The plantation pine used at the site needs to mature for at least 28 years to be suitable for the production of structural-grade timber products.

In a media briefing later in the day, Carter Holt Harvey chief executive for wood products Australia Geoff Harris said the company would consult workers and unions - but admitted the situation did not look good.

"We want to go through that consultation process - as I said, closure of the mill is highly likely," Mr Harris said.

"We've provided our staff with some initial information today and detail around their employment conditions and we look to continue consultative, good faith negotiation with our people and union representatives into the future."

ETU Gippsland branch organiser Peter Mooney addresses the media after the site meeting.

ETU Gippsland branch organiser Peter Mooney addresses the media after the site meeting.

He said the bushfires were the "only reason" behind the closure, despite describing the sawmill as "marginal" instead of "profitable".

Fifteen per cent of the HVP plantations supplying the mill had been destroyed since 2003, Mr Harris said and confirmed the company had been aware of the shortage since 2009.

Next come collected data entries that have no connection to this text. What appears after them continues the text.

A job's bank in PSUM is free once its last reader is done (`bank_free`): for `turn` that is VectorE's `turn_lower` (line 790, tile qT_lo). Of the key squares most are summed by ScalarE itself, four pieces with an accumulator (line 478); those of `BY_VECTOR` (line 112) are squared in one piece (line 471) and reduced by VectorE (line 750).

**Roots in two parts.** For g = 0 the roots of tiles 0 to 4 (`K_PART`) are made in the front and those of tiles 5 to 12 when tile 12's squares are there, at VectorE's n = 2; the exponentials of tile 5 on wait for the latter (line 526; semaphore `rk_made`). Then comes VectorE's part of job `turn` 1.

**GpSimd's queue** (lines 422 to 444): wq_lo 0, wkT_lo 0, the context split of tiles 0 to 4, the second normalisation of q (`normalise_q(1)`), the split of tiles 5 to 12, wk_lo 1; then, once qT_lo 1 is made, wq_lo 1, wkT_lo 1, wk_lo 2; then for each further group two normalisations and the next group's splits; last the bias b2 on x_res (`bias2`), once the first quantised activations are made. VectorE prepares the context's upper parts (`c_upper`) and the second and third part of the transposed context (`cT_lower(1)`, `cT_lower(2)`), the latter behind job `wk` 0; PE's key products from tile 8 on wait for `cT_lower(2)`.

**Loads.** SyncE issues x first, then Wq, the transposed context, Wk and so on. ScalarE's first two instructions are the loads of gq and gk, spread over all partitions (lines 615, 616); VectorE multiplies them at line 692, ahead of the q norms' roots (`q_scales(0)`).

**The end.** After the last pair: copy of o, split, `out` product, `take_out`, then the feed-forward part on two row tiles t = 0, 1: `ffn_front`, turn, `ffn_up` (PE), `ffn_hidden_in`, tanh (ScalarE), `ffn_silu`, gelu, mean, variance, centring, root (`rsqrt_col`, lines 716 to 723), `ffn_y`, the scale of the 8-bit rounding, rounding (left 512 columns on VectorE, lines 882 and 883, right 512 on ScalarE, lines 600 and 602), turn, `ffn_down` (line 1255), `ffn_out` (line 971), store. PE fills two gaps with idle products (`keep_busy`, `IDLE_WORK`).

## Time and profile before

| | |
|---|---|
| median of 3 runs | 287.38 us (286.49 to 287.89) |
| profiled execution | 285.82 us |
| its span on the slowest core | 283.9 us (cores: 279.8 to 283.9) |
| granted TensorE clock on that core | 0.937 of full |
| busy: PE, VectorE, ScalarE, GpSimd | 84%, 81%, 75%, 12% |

"There's been regular updates," he said.

"The last 12 months are we've seen a diminishing size of our logs and it is now based on their latest forecasts that they've been able to tell us that they are unable to continue to supply the required logs."

Electrical Trades Union Gippsland branch organiser Peter Mooney, who attended today's site meeting, called on the State Government to support the workers.

"We're asking them to afford these workers the same courtesy to what the Hazelwood workers and we'll be calling on them for that today," Mr Mooney said.

"We'll be trying to see if they can access some of the Latrobe Valley Authority money (allocated by the State Government after the closure of Hazelwood was announced)."

In a statement, the State Government said the LVA would "act as a one stop shop for workers, where they can access support services and other assistance".

For more, see Thursday's Express.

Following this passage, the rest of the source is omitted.